Each line below that holds the word "gone" counts once; state the total number of such lines and nothing else.
* * * * * * * * *
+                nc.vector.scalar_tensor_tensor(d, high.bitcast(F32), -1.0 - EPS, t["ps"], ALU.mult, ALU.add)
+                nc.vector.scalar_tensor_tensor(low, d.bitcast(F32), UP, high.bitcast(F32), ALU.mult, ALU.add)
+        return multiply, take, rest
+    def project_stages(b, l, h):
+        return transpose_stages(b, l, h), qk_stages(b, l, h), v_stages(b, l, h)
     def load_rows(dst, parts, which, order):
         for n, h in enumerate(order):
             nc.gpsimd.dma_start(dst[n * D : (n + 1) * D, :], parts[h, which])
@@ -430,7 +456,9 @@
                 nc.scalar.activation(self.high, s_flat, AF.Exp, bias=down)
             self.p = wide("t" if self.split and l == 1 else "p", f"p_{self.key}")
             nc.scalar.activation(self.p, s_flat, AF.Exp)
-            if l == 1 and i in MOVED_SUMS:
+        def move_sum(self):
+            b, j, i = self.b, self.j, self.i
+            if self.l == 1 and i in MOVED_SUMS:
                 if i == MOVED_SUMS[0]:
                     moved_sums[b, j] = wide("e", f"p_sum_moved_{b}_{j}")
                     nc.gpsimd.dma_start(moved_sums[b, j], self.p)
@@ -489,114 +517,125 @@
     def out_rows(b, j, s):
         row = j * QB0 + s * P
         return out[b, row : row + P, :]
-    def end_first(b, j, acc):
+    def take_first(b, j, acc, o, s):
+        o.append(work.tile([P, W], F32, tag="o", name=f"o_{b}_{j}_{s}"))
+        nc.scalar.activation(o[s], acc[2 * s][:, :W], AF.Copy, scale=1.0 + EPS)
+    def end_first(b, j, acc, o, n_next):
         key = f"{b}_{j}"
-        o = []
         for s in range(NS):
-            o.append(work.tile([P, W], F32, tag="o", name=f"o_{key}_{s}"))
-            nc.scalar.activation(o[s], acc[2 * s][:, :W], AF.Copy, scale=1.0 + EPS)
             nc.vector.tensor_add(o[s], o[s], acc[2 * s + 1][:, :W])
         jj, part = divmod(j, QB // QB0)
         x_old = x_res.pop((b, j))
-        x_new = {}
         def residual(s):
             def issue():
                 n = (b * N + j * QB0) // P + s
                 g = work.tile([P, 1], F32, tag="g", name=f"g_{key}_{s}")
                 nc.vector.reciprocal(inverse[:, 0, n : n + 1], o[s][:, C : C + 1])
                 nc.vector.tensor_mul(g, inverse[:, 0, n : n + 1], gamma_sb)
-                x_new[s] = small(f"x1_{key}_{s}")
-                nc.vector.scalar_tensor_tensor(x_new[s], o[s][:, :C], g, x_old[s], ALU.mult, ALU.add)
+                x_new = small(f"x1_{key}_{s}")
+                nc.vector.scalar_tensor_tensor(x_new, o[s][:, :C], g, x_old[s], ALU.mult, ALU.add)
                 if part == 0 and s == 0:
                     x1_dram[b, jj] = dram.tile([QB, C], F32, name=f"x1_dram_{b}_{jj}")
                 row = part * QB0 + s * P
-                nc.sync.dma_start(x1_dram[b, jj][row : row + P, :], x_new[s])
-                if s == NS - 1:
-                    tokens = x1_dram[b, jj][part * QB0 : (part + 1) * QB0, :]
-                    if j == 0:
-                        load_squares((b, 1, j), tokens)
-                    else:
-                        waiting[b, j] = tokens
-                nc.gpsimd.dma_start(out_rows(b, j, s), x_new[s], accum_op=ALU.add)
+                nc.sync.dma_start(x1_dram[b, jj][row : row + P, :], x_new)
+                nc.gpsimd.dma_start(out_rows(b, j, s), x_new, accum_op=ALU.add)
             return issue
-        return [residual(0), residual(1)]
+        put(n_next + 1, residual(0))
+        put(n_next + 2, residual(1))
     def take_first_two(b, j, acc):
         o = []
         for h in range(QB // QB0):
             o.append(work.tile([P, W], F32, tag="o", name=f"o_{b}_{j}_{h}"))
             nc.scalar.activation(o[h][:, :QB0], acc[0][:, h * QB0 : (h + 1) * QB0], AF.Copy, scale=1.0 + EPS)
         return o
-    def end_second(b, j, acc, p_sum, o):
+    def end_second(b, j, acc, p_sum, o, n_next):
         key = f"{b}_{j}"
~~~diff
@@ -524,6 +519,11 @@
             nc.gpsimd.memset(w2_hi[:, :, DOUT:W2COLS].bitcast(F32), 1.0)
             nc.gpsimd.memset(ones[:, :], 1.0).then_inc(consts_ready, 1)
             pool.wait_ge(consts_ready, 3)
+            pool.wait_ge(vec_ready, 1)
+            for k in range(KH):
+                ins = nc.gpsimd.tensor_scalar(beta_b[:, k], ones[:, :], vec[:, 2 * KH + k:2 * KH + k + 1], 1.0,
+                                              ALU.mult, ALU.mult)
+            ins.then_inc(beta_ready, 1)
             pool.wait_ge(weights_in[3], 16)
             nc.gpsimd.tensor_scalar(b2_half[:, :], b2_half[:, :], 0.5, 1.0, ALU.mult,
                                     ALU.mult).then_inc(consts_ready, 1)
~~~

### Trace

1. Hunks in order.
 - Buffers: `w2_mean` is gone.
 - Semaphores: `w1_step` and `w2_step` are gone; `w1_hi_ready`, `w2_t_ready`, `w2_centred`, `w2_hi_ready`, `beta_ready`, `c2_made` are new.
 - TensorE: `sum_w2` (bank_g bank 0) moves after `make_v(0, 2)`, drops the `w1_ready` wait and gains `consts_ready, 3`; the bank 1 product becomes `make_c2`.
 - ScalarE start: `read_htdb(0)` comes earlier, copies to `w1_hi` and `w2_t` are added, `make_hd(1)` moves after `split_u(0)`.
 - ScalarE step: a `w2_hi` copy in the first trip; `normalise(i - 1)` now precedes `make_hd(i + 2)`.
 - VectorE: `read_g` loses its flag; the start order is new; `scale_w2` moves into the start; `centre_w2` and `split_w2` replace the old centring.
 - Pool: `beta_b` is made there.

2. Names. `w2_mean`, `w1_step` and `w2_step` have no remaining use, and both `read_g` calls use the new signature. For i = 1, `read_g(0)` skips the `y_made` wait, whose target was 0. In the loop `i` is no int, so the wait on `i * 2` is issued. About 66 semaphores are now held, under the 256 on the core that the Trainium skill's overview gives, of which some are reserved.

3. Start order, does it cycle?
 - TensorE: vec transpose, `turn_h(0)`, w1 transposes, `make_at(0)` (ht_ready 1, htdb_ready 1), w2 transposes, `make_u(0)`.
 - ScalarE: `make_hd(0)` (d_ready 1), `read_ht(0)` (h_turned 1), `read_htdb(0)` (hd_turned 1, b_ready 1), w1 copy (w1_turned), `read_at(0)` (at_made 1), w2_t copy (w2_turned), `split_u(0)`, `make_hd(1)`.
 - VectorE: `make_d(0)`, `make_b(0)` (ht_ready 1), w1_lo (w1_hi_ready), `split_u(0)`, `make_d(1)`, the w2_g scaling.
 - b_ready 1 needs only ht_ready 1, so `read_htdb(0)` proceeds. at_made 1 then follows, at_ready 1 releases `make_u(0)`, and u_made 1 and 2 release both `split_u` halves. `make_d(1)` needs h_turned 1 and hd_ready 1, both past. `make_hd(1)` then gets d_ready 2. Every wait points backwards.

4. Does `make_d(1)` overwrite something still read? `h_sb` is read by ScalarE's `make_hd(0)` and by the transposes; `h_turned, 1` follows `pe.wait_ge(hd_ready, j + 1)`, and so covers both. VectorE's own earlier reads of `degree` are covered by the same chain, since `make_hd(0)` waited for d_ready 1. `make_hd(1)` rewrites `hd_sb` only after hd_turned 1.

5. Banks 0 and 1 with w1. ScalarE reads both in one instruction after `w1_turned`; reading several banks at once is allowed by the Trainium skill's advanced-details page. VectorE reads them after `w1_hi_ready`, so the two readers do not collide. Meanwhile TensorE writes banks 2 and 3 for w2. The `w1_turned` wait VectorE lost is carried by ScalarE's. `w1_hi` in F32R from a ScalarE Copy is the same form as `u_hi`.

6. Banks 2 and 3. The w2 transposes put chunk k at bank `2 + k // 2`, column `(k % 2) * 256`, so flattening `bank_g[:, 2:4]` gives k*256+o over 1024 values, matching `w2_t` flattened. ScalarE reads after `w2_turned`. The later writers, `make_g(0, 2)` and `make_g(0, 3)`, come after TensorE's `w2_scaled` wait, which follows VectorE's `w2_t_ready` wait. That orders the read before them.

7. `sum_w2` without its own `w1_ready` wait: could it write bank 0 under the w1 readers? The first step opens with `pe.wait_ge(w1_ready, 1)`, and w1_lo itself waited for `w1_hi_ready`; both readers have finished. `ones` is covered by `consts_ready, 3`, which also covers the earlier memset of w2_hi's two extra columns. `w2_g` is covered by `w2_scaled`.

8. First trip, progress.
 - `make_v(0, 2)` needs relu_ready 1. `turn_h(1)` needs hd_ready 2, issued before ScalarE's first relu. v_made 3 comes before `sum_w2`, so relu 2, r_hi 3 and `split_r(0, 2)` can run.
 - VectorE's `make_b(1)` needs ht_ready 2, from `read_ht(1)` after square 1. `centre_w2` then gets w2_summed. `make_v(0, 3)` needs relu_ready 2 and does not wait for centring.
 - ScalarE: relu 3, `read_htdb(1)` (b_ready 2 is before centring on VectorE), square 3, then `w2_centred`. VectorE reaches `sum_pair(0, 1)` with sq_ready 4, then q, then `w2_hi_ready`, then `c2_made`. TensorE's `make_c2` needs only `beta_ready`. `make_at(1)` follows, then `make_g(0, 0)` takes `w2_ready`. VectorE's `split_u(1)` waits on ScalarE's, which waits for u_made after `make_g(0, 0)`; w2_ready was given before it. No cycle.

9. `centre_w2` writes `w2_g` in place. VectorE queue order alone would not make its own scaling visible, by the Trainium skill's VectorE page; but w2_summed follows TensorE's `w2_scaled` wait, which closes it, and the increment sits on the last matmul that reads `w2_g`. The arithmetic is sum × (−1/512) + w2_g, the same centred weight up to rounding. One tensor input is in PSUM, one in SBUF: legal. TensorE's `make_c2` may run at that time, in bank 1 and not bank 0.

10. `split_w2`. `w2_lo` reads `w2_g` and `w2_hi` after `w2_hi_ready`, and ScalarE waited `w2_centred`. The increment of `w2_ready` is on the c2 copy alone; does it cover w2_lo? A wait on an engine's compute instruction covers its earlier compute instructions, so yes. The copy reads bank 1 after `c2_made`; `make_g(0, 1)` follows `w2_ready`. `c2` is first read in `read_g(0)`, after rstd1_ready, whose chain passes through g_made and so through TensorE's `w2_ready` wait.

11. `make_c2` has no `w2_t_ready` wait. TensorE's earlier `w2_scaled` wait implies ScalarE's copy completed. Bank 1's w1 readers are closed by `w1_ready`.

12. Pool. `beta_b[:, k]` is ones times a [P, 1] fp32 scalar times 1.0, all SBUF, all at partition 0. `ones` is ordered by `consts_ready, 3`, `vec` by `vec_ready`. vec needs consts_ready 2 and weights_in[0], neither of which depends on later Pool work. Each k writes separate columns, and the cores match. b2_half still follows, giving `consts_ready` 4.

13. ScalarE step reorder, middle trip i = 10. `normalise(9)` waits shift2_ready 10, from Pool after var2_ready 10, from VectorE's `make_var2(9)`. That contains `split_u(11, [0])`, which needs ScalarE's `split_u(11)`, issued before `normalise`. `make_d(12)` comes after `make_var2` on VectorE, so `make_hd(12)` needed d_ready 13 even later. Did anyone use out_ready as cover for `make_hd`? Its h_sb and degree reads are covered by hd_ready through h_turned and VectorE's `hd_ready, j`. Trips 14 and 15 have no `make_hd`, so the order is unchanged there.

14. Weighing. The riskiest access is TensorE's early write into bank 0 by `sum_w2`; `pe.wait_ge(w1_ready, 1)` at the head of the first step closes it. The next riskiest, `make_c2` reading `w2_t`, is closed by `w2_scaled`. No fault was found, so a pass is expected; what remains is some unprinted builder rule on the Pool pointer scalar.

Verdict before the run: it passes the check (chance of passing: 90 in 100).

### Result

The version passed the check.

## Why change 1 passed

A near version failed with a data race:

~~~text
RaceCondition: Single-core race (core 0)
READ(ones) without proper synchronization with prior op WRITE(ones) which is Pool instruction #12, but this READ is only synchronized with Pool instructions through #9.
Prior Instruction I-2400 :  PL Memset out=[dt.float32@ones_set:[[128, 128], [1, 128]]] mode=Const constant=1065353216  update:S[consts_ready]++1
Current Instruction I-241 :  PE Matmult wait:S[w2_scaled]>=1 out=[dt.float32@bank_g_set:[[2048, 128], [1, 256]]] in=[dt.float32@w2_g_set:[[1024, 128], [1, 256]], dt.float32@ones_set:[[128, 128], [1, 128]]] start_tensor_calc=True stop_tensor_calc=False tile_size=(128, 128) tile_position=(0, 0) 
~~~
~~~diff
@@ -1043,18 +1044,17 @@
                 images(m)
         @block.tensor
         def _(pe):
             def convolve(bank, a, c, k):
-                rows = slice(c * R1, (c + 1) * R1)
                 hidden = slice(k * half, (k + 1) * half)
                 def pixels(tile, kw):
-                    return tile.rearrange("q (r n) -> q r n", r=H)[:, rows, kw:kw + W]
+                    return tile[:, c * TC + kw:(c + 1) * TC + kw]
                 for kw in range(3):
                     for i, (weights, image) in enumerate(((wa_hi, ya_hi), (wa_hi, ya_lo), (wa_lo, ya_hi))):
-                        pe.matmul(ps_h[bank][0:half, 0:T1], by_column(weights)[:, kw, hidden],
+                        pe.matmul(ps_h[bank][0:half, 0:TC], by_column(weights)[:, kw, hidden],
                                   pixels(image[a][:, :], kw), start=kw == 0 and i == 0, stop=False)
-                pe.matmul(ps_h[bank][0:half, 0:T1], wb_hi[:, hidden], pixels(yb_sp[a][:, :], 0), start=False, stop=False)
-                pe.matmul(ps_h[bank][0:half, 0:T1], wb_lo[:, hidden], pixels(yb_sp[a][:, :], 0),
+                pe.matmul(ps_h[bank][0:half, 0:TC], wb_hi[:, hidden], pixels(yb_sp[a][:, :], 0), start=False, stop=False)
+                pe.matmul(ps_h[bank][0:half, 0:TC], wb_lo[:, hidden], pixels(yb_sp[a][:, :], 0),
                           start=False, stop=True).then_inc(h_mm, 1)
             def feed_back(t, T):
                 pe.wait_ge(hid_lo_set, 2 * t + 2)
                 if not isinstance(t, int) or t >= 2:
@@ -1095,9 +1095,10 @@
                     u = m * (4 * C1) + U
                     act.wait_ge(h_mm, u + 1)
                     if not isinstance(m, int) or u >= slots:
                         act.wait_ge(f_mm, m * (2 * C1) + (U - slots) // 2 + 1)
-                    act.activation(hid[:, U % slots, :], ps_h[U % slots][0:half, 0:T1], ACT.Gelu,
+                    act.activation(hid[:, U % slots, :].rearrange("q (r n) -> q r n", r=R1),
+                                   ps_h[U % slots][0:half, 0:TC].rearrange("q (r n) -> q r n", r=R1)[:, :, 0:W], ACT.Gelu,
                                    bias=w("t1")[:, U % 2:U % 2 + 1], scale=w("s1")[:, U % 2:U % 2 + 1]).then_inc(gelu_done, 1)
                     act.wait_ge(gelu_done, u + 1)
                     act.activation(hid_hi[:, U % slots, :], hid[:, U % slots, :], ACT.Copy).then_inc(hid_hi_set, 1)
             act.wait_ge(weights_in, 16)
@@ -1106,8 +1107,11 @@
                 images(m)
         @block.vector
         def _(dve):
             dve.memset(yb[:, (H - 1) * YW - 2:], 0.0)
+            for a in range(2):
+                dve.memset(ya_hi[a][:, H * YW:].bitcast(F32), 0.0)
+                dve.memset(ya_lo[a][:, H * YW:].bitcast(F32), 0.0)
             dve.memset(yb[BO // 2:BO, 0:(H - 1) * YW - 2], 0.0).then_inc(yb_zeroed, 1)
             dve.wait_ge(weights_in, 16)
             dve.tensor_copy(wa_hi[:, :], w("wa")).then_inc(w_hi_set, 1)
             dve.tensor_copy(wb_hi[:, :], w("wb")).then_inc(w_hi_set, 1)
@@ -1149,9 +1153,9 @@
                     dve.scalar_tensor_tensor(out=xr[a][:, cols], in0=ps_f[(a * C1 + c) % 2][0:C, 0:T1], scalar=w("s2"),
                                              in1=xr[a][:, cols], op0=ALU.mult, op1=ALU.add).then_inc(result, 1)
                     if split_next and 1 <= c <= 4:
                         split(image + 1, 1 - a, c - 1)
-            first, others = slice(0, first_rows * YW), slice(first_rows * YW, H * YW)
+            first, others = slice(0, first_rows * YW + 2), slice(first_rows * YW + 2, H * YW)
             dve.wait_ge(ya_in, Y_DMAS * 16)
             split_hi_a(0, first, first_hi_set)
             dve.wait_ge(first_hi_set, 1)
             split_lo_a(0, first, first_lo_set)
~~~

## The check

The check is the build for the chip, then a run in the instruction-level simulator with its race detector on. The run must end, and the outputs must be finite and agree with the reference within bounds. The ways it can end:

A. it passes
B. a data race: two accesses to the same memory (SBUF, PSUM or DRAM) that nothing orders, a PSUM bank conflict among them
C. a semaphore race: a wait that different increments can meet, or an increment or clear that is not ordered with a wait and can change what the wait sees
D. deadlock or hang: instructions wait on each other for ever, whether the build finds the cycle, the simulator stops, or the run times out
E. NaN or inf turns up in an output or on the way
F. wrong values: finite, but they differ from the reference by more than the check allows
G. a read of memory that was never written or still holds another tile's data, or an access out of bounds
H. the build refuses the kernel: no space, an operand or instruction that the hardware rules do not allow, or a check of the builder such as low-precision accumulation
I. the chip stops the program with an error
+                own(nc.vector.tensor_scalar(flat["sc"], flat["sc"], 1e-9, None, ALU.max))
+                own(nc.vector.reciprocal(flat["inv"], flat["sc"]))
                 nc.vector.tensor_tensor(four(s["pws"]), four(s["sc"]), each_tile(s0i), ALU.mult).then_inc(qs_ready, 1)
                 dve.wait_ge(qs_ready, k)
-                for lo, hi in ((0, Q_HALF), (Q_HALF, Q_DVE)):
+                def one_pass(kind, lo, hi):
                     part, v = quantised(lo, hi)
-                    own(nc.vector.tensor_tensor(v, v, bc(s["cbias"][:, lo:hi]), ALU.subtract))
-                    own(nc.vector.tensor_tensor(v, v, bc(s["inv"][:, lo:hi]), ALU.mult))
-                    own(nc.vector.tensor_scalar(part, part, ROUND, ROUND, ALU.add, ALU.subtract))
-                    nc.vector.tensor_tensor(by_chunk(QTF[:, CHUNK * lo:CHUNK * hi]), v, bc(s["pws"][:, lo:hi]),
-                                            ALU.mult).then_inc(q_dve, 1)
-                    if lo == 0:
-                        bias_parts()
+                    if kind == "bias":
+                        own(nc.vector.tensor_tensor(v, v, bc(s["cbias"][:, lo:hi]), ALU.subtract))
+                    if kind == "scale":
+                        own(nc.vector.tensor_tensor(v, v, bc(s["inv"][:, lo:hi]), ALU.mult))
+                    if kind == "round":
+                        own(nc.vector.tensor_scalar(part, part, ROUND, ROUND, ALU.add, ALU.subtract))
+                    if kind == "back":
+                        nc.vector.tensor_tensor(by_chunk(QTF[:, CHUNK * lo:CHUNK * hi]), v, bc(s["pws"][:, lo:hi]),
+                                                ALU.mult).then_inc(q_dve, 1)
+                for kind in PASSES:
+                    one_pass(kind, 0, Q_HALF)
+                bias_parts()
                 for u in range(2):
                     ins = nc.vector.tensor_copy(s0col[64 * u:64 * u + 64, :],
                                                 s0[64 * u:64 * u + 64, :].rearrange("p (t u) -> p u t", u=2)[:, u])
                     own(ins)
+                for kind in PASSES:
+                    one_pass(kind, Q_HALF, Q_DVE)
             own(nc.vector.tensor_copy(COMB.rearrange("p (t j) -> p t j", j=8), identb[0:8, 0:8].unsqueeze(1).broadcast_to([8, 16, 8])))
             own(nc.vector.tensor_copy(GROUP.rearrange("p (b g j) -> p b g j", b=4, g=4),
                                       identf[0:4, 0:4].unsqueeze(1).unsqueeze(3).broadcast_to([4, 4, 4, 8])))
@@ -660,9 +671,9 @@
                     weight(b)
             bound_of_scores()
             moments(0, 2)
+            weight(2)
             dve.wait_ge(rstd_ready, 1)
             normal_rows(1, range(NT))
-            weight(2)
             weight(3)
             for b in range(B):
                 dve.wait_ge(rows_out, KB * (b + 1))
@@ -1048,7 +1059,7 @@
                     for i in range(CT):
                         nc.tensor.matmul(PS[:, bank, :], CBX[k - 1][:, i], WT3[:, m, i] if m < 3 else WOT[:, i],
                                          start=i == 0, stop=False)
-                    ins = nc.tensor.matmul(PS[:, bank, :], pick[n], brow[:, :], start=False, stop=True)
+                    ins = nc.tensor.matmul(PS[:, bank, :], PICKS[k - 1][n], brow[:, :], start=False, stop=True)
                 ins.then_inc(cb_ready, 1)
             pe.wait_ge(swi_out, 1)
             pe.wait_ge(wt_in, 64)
* * * * * * * * *
Response to the exercise: 2